● **Directions for this task**:
Once you find the line with "the prediction missed.**" in the entries below, return exactly every line from it through the line with "The forecast was".

● **Records from a data collection**:
'''

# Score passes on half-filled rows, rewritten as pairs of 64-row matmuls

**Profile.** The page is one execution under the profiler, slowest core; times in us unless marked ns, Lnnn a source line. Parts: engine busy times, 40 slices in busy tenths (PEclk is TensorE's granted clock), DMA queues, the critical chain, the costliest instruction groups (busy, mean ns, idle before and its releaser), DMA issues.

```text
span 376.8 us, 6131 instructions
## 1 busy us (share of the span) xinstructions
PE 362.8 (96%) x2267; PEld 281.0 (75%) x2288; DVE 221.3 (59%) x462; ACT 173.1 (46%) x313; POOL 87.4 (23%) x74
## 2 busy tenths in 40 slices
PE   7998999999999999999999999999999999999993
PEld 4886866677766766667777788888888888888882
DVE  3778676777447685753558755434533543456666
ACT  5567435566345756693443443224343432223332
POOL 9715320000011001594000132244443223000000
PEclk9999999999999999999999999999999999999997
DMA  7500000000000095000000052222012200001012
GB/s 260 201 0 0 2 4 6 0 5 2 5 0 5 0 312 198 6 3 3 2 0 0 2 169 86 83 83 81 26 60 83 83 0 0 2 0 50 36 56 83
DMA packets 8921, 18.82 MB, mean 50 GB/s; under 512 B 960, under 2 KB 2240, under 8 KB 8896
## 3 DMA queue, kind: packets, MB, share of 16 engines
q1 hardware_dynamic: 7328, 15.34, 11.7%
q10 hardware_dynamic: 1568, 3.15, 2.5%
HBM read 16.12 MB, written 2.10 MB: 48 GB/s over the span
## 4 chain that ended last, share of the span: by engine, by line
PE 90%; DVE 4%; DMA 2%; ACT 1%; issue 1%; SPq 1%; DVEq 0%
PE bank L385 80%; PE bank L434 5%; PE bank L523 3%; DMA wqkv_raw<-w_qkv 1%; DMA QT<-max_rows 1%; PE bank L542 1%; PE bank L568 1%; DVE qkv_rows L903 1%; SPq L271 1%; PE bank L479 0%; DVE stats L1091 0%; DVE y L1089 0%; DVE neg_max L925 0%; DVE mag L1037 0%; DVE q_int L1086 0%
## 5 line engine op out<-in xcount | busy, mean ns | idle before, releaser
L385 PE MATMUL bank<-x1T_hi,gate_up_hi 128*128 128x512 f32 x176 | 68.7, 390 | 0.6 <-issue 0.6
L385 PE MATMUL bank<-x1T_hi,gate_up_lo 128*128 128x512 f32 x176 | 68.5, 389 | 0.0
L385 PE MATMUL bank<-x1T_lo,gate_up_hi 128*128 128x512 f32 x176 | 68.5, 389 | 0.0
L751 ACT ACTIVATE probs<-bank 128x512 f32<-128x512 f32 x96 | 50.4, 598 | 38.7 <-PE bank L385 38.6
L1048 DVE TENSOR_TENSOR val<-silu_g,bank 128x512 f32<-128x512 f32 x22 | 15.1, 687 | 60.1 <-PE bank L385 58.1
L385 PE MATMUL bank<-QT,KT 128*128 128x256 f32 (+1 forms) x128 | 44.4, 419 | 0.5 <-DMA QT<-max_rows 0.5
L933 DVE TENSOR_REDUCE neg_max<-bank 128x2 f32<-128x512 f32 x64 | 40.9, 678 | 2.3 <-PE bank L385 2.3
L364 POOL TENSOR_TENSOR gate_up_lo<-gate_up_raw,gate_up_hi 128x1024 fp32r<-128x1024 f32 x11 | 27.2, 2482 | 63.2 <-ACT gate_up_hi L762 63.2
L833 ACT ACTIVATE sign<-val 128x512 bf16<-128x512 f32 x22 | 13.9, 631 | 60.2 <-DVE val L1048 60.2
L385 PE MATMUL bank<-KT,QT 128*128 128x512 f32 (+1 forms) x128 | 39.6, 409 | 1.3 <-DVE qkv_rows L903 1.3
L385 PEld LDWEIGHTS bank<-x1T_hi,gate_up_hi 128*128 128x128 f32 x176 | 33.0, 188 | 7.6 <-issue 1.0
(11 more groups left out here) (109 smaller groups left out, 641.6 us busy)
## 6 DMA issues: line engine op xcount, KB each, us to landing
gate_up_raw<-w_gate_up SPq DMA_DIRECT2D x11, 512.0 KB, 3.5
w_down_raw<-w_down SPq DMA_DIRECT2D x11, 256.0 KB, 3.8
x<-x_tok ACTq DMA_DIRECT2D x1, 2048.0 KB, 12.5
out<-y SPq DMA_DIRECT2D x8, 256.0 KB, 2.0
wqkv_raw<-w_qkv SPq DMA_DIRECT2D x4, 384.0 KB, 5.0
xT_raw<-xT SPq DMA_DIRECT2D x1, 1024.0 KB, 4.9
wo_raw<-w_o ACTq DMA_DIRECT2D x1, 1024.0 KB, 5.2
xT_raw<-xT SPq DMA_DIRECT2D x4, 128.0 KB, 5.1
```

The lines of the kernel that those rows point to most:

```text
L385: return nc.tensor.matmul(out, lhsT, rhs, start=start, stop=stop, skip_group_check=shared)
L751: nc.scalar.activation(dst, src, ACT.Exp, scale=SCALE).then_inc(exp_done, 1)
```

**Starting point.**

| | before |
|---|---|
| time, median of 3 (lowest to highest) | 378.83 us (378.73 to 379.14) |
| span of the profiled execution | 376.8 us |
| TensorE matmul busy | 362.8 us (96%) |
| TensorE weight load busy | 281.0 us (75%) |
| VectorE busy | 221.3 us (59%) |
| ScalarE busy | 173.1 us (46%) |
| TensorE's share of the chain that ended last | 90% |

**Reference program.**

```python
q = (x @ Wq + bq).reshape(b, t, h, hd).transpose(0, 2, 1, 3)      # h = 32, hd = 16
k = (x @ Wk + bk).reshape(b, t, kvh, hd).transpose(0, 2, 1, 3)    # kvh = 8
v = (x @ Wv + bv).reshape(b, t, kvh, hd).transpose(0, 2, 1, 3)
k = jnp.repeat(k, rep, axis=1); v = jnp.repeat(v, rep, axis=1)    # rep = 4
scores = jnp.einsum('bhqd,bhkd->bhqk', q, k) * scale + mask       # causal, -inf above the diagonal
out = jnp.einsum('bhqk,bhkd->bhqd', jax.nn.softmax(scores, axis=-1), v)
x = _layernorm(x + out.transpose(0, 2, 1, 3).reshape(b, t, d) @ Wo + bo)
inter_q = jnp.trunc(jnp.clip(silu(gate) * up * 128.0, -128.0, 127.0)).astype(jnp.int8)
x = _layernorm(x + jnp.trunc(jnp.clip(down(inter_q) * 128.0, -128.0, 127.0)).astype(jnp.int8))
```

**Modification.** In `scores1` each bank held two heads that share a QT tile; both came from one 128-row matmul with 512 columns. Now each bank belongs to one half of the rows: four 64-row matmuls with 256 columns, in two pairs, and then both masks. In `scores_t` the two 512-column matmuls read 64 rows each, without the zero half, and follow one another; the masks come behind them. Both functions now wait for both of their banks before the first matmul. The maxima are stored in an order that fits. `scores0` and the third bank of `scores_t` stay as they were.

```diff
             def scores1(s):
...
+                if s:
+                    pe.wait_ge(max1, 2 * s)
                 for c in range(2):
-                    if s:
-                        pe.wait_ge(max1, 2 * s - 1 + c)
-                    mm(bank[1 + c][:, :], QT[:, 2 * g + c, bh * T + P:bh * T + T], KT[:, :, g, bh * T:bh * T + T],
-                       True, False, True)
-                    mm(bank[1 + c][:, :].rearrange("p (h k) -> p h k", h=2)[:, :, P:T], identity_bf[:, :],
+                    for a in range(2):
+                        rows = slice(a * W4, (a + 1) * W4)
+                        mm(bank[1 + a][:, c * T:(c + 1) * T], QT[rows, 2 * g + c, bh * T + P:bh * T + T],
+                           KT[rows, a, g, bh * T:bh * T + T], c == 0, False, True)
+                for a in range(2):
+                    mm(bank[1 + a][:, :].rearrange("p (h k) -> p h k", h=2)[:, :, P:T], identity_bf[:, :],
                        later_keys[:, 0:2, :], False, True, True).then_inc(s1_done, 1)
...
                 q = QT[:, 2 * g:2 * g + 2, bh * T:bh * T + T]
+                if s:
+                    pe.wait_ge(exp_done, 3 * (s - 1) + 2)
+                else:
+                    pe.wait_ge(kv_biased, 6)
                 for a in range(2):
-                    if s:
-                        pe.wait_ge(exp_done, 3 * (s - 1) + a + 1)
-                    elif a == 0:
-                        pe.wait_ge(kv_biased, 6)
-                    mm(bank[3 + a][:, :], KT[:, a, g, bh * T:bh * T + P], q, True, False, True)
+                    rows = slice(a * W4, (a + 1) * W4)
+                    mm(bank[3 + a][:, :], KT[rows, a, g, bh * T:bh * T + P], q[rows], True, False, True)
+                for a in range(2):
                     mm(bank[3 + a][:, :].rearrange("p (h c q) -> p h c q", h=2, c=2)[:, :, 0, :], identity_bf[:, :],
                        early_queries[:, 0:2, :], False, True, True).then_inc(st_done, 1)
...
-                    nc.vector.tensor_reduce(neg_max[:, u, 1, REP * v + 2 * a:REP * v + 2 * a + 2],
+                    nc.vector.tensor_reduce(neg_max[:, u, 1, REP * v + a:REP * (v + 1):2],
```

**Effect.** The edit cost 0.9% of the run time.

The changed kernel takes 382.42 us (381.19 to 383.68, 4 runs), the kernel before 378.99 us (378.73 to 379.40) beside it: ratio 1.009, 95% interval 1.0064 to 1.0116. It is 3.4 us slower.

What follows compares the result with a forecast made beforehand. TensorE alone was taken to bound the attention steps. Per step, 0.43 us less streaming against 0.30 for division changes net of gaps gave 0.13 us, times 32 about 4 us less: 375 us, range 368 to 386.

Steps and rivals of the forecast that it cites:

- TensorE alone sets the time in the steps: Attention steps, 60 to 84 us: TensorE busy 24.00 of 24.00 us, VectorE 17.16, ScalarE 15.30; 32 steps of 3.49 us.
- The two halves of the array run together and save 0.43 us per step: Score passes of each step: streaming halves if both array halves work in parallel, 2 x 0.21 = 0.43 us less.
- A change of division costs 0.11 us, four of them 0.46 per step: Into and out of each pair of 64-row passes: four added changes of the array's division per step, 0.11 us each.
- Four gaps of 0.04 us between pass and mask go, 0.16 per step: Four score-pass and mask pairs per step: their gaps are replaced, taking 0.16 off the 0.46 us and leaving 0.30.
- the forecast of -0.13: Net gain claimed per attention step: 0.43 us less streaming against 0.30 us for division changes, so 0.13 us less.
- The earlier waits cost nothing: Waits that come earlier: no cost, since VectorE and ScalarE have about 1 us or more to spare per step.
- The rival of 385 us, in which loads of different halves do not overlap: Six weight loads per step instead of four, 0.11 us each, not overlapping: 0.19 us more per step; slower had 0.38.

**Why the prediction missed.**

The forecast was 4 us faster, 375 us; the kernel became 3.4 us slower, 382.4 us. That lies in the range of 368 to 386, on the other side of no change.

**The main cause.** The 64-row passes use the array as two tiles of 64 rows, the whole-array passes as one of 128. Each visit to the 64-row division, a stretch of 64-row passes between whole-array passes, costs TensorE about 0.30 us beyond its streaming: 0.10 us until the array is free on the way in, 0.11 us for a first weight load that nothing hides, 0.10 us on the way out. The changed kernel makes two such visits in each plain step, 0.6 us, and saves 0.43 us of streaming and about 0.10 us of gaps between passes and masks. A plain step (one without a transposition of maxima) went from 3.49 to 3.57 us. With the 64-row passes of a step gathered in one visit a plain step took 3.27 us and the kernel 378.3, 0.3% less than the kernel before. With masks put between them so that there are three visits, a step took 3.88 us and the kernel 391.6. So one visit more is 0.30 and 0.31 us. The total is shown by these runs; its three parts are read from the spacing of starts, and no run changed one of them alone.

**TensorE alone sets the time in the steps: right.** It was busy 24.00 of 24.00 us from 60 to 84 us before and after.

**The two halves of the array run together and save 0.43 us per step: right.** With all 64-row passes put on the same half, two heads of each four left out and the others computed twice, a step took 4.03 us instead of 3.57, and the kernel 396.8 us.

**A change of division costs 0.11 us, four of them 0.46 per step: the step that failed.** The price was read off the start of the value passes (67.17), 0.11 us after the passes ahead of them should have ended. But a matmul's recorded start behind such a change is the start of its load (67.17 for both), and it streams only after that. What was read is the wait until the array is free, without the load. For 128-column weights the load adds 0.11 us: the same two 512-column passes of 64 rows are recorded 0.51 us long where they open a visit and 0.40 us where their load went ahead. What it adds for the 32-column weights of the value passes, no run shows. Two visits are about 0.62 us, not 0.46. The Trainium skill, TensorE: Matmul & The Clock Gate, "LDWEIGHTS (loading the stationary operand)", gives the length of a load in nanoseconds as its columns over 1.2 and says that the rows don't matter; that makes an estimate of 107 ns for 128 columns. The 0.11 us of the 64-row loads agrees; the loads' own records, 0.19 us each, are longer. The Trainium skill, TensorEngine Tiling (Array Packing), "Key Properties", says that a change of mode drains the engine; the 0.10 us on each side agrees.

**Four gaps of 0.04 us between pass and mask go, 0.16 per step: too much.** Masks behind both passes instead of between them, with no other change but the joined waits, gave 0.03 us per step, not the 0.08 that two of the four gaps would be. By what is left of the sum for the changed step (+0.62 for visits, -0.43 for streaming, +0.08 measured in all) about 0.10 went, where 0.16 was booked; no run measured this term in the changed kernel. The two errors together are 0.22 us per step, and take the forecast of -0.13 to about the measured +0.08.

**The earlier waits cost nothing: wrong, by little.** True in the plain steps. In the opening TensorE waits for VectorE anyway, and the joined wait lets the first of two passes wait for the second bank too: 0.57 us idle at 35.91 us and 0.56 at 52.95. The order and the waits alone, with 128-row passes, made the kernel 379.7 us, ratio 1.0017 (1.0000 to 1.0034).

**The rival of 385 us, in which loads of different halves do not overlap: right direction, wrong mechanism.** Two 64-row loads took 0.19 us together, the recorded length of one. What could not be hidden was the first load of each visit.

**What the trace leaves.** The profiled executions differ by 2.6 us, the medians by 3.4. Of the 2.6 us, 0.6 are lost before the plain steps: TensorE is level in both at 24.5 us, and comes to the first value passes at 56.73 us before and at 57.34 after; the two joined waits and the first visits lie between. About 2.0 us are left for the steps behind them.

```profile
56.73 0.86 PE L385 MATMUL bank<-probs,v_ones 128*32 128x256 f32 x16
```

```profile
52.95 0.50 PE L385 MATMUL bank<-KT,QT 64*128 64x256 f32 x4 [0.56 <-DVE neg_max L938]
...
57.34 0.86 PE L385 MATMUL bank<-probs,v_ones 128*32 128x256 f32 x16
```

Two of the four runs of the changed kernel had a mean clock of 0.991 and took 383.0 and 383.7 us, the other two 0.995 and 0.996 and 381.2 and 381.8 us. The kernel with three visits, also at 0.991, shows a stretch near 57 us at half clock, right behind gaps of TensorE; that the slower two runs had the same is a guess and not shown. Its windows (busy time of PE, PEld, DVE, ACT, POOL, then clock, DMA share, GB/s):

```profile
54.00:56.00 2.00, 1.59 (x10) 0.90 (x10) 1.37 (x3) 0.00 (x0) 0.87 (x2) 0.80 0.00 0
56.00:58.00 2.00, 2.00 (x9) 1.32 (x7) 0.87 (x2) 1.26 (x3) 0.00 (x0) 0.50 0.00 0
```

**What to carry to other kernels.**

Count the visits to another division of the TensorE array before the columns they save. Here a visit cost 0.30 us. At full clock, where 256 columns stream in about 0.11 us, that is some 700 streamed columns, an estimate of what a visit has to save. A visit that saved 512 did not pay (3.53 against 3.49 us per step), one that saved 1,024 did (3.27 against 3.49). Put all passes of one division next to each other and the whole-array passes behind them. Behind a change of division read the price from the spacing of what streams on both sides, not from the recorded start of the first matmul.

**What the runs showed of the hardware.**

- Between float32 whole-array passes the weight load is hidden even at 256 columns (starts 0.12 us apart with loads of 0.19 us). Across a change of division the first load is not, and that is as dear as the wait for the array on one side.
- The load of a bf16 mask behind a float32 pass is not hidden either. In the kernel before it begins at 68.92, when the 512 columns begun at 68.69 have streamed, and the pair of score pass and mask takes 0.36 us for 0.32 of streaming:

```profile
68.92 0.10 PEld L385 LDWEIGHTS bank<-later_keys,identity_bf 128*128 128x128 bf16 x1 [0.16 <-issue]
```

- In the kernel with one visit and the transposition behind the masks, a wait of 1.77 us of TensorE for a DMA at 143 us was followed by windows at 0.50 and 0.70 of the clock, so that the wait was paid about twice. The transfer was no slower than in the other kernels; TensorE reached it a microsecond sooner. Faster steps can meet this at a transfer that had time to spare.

'''

● **Task output**:
**Why the prediction missed.**

The forecast was 4 us faster, 375 us; the kernel became 3.4 us slower, 382.4 us. That lies in the range of 368 to 386, on the other side of no change.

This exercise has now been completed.